Карен уставилась на него, позабыв обо всем на свете.
– Ты уже сказал это. Ты говорил о любви, когда я…
– Да. – Майлз на мгновение прикрыл глаза руками, а когда отвел ладони от лица, во взгляде его читалась боль. – Знаешь, я никогда не прошу себе того, что не сказал этих слов раньше.
– Это из-за родов? – робко спросила Карен.
– Нет. Просто прежде я сомневался в твоих чувствах… пока не нашел вот это. – И он извлек из внутреннего кармана спортивной куртки белый квадратик.
Карен задохнулась от изумления:
– Это же мое письмо! Я собиралась порвать его.
– Слава Богу, что не успела!
– Где ты нашел его?
– Приехав, домой, я сразу бросился в спальню. И в первое мгновение подумал, что ты меня бросила: повсюду валялась одежда, беспорядок был жуткий. В одном из выдвинутых ящиков что-то белело – вот я и заглянул туда.
– Мы с мамой разбирали гардероб, хотели убрать все то, что мне в ближайшее время не понадобится, – объяснила Карен.
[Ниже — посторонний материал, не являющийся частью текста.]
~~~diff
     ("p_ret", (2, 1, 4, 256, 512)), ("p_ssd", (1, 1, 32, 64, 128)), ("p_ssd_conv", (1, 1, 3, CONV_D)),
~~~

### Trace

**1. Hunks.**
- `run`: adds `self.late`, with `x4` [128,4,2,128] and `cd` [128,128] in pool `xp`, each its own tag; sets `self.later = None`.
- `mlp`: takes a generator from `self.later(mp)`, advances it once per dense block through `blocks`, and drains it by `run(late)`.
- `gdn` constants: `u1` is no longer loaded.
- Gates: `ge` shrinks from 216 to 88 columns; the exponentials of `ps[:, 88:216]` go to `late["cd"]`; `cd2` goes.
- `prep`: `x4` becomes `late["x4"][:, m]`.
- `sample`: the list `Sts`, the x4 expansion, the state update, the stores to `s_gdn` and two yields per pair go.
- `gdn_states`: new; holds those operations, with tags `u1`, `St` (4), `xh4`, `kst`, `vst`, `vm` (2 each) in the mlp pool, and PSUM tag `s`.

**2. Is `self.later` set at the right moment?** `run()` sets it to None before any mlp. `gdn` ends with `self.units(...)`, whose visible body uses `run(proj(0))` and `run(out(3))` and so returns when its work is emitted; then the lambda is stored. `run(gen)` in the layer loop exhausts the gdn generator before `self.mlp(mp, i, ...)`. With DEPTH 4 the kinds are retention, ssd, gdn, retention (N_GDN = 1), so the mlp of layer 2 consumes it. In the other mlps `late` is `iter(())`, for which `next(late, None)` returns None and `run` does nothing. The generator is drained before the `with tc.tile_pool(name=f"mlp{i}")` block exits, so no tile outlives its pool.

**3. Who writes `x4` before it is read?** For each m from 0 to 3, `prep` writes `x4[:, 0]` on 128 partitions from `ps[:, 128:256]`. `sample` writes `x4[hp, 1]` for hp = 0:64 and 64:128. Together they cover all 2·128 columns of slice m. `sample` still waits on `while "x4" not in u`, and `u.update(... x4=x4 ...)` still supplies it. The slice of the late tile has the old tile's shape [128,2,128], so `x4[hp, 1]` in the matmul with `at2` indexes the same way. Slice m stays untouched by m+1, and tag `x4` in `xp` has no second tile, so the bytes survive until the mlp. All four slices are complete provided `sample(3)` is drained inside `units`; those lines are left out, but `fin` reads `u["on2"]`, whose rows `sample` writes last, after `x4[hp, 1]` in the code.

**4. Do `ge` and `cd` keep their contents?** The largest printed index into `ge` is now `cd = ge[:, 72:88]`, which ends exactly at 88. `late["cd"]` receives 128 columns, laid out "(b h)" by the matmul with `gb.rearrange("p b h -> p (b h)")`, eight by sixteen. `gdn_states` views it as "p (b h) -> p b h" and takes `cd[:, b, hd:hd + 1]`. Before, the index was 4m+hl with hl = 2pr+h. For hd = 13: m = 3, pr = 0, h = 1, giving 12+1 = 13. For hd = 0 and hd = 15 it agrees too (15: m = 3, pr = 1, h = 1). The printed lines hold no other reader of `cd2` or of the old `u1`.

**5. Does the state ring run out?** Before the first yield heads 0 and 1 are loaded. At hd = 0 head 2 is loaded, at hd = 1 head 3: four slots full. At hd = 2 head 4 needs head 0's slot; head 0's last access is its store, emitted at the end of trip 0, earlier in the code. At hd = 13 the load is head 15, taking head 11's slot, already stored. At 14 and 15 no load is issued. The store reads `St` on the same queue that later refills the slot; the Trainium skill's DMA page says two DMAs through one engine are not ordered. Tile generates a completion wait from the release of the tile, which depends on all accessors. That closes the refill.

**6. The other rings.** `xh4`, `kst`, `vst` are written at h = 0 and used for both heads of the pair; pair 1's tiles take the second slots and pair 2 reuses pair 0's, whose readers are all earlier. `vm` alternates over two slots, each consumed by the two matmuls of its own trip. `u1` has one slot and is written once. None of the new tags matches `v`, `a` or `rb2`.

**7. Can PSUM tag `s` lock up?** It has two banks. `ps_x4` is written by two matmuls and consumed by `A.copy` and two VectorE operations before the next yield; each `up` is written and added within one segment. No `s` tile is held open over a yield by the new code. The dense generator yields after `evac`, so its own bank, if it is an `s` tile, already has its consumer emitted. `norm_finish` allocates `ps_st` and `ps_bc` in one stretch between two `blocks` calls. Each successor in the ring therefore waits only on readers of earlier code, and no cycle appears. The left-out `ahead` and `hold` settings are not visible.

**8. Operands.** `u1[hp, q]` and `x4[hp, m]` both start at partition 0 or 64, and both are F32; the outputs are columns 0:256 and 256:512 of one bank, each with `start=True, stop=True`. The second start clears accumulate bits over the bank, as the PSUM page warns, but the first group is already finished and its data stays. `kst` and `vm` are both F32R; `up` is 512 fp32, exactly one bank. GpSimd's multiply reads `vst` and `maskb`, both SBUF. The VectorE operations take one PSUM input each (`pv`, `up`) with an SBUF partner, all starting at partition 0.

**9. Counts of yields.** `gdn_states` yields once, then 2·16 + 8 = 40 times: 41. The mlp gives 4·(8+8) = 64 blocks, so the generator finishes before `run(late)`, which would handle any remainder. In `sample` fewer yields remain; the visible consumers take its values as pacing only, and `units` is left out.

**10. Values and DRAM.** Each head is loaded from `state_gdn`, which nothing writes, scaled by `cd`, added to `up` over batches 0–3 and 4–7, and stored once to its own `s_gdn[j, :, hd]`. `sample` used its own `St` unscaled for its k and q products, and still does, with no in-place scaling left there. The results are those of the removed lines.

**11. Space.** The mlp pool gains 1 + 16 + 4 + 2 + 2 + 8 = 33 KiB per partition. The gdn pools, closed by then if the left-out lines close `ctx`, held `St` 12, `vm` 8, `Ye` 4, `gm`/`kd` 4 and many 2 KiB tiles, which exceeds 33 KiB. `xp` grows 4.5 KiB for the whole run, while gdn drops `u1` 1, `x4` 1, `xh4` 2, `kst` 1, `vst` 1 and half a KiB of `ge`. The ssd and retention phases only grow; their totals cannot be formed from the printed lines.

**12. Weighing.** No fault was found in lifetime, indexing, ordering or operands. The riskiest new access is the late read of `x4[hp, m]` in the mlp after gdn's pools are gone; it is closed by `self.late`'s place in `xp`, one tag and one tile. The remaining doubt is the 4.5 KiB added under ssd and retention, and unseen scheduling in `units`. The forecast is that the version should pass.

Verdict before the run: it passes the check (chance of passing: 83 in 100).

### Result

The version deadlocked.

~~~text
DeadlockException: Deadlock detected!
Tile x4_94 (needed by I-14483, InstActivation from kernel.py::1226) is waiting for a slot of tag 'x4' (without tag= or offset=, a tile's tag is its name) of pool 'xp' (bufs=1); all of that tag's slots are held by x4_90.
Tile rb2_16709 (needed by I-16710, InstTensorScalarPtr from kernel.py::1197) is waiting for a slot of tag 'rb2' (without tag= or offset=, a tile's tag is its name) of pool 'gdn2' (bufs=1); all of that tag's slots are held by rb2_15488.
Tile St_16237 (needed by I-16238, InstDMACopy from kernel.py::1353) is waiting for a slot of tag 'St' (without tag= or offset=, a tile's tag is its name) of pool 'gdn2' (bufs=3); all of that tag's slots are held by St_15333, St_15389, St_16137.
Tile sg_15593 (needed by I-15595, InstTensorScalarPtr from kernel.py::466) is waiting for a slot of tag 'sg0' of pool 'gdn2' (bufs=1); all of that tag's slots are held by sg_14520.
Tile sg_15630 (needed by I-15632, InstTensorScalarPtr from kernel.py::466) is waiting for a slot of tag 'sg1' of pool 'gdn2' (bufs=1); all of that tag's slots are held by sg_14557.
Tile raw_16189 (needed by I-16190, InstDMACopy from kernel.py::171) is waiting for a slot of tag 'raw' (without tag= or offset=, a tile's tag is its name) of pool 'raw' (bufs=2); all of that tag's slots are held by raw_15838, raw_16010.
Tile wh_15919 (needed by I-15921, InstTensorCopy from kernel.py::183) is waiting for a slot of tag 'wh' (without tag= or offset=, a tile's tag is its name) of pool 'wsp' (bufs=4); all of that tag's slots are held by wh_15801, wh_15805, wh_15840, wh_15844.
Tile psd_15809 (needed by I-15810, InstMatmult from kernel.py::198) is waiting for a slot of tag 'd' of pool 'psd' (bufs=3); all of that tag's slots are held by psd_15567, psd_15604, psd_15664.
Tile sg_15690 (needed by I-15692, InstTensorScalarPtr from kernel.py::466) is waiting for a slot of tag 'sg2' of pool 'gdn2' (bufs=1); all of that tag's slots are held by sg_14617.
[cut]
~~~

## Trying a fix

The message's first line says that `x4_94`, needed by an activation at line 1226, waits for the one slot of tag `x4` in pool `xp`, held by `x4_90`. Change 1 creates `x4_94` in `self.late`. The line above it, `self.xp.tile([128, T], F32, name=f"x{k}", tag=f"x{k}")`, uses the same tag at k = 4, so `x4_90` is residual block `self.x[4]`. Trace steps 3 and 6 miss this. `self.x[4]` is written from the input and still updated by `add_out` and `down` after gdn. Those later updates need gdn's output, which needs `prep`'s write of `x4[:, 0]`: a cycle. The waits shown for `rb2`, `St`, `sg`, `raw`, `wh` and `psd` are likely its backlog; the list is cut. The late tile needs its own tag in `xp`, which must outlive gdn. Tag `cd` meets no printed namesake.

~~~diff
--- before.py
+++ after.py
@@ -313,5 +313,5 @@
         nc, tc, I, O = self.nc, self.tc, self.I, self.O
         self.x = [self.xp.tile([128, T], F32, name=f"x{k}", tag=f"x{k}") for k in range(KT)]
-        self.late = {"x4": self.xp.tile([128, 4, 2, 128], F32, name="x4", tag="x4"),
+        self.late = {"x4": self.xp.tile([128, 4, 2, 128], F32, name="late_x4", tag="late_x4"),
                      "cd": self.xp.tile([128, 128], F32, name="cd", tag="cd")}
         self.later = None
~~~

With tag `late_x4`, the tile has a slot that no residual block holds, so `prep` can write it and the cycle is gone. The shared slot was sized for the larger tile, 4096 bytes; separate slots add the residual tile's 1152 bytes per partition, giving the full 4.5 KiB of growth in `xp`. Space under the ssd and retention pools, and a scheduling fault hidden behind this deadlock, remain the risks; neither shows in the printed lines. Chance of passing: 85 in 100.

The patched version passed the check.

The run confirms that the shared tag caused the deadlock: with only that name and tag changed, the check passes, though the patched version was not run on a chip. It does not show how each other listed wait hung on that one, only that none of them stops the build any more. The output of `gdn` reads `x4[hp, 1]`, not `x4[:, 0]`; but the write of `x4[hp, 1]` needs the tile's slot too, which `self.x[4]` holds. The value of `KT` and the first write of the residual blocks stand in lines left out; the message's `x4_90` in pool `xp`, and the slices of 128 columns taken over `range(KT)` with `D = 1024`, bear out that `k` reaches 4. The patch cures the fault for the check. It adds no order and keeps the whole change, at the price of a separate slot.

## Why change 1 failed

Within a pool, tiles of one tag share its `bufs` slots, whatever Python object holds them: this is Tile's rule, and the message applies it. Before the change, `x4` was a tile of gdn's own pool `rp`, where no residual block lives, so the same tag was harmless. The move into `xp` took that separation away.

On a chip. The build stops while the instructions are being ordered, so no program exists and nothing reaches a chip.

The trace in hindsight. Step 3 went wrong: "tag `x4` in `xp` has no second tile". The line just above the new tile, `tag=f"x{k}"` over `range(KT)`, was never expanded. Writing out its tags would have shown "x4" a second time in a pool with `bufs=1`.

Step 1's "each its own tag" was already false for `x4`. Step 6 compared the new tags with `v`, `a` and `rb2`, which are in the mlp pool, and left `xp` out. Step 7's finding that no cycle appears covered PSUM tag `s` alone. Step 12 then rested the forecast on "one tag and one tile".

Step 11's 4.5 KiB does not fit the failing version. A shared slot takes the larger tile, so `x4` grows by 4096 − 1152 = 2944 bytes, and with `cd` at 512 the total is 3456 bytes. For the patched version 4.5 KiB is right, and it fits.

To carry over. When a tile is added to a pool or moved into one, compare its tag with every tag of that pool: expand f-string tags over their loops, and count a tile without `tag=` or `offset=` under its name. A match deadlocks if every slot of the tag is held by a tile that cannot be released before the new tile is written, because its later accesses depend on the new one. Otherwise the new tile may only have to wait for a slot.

– Можно, я отвечу на заданный в твоем письме вопрос?
Минуту поколебавшись, она кивнула.
– Между мною и Линдой не осталось ровным счетом ничего недосказанного, но ты была права: она и впрямь оставила мне незавидное наследство: опасения, страхи, тягостные воспоминания… – Майлз посмотрел вдаль, затем снова перевел взгляд на жену. – Тяжело признавать, что я повел себя как последний дурак и купился на смазливое личико и эффектную фигуру, но так оно все и было. Линда словно околдовала меня. Все вокруг твердили, что я не смогу превратить эту сногсшибательную красавицу, привыкшую к светской жизни и угодничеству кавалеров, в жену скромного плантатора, да только я не верил.
Карен улеглась поудобнее и приготовилась слушать дальше.
– Но со временем я понял, как глубоко заблуждался на ее счет. Я уже говорил тебе, что при любом раскладе единственное, что имело значение для Линды, – это она сама. Вот тебе горькая правда, но и это было не самое худшее. Она бесстыдно пользовалась своей привлекательностью, чтобы заставить меня плясать под ее дудку. Играла на моих чувствах… И даже когда любовь стала мало-помалу угасать, торговала собой – иного слова и не подберешь, – так что мне до сих пор тошно вспоминать о некоторых ночах. В последний свой приезд она снова попыталась прибегнуть к старому трюку.